Toey conducting a psychological profile of Dr.Nohng (from Army) serves as the
bookend for both halves. While Nohng disappears in the background in
first-half, it is Dr. Toey who disappears from narrative after the interview, in
the second-half. In the rural setting, there’s also an interesting vignette
involving a young dentist & part-time singer Dr. Ple and a young monk, who
once harbored the desire to be a DJ. There’s a possibility of a friendship or
brotherhood between those two, but when the same people meet in the same dental
procedure in the second-half, nothing happens. In the vast, indifferent city
hospital, Dr. Ple is fully absorbed by the mechanics of his work, while the
young monk is irritated by the whole non-communicative procedure.
The word ‘dreamlike logic’ has become cliched because those
words are evoked whenever a narrative tries to be little less realistic. In
“Syndromes and Century” those words resonate strongly, since the characters are
identified from their fragmented memories and moods. Their stories or life
events blend, blurs or linked together to tell something fascinating about the
whole of human race. In the film, director Weerasethakul tries to explore our
attitudes towards life and fellow human beings with regard to locations &
atmosphere. In the first, he deals with a idyllic rural place, where
Weerasethakul born and grew up in his formative years, whereas in the second
part, the action takes place in a bustling, technologically trumping big city,
where the director stays now. Nevertheless, this film isn’t blatantly devised
as a city vs village debate. If you view the movie’s flow as a string of beautiful musical notes, then that gracefulness is maintained in both the settings. The
breezy and subtly humorous exchange between the dentist and the monk that
happened in the rural hospital gets lost by the constrained mental attitude in
the big city. But, what we still see in the illuminated corridors of the modern
hospital is all the same kind of humans with their own foibles and quirks. A hospitalized youth to feign boredom plays
tennis in the corridor; a prosthetic limb technician keeps a bottle hidden at
the prosthetic leg to soothe herself before going to a television interview.

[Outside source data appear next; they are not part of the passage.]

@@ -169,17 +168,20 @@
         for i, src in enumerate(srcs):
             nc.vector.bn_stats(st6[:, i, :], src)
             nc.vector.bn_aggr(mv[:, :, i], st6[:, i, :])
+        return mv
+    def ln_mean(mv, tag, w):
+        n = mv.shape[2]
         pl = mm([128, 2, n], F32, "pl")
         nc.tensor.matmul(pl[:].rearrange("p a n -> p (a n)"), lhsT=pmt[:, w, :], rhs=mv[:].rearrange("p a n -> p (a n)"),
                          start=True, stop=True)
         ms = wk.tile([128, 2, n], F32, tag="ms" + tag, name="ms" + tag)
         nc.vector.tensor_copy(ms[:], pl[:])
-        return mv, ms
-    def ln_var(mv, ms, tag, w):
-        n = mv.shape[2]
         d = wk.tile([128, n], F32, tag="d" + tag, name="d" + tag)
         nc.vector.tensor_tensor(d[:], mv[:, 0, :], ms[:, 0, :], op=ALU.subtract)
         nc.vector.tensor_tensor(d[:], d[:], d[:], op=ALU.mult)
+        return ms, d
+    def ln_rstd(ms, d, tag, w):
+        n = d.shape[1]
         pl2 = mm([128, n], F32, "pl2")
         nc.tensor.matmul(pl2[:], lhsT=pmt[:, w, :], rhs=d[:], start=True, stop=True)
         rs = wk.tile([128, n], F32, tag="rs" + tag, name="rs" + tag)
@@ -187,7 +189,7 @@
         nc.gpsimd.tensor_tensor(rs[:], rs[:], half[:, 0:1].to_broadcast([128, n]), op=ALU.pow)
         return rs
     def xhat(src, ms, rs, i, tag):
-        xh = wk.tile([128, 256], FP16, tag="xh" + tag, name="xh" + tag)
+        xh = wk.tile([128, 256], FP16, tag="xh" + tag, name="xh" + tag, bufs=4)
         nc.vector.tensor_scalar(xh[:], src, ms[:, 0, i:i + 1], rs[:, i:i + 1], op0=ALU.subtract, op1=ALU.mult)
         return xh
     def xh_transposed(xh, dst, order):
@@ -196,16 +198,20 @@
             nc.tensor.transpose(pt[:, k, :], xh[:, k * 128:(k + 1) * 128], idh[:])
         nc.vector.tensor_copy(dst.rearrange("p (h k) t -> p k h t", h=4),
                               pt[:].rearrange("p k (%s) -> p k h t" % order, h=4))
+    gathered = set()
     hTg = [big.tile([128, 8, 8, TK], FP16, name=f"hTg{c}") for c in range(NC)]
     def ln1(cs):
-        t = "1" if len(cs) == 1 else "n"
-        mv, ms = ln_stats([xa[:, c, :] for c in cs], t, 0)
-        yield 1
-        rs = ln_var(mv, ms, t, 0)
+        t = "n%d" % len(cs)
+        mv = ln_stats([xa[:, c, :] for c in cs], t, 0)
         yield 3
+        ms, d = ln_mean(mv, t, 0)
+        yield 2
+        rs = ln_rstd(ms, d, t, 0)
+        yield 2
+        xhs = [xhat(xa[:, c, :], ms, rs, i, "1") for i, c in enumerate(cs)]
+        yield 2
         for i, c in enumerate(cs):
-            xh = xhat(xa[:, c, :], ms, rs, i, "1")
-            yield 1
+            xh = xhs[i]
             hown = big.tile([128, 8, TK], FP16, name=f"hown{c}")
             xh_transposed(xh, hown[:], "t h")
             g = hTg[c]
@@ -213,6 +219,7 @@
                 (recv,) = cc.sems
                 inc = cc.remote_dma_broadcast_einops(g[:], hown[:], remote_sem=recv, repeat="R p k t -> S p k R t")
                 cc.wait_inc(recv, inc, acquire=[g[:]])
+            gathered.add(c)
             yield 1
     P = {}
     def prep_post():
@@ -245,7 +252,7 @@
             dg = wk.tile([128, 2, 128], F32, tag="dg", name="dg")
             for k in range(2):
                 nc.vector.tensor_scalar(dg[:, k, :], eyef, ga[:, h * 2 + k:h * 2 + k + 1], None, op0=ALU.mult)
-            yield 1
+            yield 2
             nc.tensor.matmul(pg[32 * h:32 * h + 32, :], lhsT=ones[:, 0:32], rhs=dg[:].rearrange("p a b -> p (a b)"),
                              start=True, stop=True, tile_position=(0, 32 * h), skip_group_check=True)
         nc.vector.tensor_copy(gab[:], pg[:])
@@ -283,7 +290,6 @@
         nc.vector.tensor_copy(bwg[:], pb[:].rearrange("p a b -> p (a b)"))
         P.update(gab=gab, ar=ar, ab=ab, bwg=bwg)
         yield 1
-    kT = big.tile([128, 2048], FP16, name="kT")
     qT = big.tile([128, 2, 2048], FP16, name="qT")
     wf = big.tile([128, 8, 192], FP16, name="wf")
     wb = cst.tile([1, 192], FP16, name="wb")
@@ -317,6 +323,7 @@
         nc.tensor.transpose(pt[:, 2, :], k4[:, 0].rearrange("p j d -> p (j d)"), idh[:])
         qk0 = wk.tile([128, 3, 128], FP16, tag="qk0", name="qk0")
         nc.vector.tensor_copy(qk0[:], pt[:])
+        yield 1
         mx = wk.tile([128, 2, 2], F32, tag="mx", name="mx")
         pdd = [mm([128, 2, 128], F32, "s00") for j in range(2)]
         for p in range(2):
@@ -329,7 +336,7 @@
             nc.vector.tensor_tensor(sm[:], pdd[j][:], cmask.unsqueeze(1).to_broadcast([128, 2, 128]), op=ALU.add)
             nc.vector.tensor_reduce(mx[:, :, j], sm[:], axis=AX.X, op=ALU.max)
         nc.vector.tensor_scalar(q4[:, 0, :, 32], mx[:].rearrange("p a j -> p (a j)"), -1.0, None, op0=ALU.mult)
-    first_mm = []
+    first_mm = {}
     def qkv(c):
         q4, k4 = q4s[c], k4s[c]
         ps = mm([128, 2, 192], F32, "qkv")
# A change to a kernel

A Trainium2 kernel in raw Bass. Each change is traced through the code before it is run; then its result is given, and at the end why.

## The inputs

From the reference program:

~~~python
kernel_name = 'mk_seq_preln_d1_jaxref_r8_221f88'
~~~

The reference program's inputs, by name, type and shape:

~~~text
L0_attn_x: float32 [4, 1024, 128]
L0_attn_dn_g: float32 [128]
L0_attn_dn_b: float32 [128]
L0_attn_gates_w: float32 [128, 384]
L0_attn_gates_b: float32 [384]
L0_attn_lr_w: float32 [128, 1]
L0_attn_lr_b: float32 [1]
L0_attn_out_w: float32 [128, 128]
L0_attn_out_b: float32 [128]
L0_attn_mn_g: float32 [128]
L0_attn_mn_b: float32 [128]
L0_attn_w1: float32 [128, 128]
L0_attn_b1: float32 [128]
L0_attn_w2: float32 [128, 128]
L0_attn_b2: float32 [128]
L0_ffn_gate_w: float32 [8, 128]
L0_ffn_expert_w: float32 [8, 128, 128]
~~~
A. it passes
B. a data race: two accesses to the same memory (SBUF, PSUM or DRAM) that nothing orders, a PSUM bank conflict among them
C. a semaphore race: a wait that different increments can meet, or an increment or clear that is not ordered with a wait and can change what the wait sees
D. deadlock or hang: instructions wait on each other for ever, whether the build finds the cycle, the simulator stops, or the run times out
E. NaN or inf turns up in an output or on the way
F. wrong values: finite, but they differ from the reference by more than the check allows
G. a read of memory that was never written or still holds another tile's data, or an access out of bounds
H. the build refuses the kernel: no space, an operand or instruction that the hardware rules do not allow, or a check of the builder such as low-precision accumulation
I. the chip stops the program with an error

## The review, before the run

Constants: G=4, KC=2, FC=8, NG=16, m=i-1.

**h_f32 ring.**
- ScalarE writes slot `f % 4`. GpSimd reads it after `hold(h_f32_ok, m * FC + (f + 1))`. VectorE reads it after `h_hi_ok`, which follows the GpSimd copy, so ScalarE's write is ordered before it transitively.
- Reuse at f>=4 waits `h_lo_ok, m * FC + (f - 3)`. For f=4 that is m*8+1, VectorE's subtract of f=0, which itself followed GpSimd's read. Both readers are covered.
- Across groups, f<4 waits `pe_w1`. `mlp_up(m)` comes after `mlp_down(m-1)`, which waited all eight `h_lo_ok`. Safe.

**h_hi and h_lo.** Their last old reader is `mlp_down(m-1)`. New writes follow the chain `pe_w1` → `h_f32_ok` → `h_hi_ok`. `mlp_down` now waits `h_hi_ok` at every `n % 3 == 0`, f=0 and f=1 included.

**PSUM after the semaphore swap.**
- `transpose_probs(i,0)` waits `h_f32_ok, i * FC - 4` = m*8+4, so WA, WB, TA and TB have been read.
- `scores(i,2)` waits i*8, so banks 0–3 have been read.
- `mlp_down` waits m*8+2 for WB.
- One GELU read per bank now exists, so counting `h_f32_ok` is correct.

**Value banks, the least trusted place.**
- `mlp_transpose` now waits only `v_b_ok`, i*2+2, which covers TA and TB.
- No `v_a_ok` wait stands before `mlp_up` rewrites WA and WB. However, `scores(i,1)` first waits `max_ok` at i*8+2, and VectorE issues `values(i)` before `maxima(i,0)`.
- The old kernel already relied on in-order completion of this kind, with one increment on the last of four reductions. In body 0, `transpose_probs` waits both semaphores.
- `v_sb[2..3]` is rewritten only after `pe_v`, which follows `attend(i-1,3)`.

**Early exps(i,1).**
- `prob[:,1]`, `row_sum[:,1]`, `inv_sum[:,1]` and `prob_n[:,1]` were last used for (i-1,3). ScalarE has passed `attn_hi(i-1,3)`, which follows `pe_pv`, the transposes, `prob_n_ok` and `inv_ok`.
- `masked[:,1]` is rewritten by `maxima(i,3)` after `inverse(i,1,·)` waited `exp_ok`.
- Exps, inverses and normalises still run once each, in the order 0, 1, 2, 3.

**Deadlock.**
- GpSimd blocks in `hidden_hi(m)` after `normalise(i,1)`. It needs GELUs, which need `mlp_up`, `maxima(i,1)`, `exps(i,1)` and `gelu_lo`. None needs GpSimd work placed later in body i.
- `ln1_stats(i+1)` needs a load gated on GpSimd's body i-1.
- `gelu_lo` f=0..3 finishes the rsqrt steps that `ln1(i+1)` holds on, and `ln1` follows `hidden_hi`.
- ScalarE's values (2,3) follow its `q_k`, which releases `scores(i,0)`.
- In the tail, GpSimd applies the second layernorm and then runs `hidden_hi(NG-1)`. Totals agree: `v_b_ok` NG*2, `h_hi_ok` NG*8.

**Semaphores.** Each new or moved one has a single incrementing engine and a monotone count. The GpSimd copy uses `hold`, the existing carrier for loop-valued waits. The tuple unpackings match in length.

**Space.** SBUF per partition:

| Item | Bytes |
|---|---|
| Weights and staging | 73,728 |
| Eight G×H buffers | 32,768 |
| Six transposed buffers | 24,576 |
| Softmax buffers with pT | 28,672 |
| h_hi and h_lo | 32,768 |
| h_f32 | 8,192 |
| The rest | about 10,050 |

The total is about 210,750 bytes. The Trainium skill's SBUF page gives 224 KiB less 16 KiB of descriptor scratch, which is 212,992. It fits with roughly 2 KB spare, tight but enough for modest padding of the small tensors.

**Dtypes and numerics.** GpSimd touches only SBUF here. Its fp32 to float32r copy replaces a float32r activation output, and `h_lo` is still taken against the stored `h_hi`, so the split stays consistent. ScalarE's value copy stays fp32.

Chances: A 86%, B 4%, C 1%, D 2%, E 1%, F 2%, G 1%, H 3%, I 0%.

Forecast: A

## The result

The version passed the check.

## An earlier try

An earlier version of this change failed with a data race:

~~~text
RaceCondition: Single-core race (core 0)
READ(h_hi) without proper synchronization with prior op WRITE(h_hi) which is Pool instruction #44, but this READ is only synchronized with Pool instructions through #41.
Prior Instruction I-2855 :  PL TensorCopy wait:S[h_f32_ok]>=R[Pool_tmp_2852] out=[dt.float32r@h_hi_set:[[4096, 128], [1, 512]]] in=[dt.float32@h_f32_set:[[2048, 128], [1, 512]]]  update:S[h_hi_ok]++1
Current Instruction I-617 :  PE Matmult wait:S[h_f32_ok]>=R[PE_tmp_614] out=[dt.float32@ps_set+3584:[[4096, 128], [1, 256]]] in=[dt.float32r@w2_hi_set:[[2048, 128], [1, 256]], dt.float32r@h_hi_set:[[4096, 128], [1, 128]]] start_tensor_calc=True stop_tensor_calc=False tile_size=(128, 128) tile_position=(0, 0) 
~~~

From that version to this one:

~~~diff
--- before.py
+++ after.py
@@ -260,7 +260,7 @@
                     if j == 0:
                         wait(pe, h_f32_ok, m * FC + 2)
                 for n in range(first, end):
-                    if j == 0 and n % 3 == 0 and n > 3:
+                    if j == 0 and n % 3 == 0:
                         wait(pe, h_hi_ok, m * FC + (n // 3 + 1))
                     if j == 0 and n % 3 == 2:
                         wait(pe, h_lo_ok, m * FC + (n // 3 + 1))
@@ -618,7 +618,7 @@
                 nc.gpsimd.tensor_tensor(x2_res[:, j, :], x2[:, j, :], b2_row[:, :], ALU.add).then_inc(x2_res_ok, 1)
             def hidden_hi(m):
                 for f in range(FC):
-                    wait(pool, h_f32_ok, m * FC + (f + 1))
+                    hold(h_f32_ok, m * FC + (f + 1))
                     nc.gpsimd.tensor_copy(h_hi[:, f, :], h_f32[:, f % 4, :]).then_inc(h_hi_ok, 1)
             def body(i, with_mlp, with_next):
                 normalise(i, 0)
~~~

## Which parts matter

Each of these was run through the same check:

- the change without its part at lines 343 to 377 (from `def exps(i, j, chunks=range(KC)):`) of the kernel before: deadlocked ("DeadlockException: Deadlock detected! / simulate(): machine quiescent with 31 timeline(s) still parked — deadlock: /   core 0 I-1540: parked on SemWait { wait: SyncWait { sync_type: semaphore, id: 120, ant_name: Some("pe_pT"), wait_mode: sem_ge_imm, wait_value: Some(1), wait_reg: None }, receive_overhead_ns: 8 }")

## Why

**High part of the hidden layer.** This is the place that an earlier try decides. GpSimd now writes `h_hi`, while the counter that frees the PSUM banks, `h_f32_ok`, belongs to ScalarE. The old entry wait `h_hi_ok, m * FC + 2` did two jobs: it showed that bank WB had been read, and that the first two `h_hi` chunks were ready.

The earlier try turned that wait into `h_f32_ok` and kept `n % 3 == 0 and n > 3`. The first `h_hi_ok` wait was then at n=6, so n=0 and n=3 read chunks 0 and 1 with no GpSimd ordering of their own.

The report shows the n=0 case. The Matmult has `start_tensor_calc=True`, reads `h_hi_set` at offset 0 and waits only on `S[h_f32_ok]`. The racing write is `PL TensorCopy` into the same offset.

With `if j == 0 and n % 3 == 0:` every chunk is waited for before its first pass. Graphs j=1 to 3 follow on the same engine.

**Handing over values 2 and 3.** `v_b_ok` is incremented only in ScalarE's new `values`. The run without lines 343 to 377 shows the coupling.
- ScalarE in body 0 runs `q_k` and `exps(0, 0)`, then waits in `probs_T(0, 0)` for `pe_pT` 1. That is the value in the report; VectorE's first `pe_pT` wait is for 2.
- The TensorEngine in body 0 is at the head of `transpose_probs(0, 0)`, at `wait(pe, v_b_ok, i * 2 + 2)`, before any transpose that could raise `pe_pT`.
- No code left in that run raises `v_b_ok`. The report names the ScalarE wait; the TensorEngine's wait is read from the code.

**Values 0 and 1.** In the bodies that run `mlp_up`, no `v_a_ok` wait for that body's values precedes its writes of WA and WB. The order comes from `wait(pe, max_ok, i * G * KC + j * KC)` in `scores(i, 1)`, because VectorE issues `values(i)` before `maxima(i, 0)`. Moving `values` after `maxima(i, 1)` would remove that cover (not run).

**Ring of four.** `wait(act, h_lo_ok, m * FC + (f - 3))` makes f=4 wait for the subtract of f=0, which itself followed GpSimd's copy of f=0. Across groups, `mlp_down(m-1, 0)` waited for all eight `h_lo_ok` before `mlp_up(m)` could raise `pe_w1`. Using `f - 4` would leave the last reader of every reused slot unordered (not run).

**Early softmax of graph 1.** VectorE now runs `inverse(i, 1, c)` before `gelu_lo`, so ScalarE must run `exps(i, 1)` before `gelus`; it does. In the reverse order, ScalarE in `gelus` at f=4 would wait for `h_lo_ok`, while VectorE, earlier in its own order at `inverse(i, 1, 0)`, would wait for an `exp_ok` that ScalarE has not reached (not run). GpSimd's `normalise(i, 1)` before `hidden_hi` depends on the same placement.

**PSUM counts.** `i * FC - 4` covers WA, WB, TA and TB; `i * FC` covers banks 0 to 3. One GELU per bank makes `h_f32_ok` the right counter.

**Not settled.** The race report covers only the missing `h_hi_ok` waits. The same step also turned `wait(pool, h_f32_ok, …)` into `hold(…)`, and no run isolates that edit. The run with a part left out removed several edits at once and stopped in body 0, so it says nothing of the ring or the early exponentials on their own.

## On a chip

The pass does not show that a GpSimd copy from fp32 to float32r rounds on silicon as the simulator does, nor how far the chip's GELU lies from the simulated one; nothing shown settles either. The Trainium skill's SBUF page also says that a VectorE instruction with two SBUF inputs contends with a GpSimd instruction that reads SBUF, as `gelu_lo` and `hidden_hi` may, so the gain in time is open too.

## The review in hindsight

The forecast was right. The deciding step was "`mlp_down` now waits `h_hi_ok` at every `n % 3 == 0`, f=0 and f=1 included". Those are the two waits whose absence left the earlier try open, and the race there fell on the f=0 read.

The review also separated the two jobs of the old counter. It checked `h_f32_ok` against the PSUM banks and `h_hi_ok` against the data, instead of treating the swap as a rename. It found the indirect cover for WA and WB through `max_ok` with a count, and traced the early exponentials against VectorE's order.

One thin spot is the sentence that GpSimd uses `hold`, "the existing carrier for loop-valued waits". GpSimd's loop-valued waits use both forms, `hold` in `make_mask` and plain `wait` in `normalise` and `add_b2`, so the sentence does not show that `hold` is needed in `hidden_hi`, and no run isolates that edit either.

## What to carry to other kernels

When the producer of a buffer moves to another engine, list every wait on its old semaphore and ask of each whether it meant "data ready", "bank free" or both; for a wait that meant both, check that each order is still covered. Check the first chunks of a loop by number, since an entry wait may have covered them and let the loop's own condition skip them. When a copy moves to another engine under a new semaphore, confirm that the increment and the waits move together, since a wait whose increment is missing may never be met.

Apichatpong Weerasethakul subtly denotes at the striking
balance between the tradition and technology in the rural hospital. An old monk
tells Dr. Toey about his ailments after eating poultry meat, and the nightmares
he has, where vengeful chickens are on the prowl. As Toey calmly listens and
replies with a cure, the old monk gives a plant root to the doctor, assuring
that it will treat various ailments plus remove ‘bad inconsequential thoughts’.
Later, we see young Toey using the root in her tea. The scene, shot in the most
simplistic manner, effortlessly shows the blurred lines between healer and the
healed. One has the solution for physical ailment, while the other for
spiritual ailment. The same exchange happens in the city hospital, where Dr.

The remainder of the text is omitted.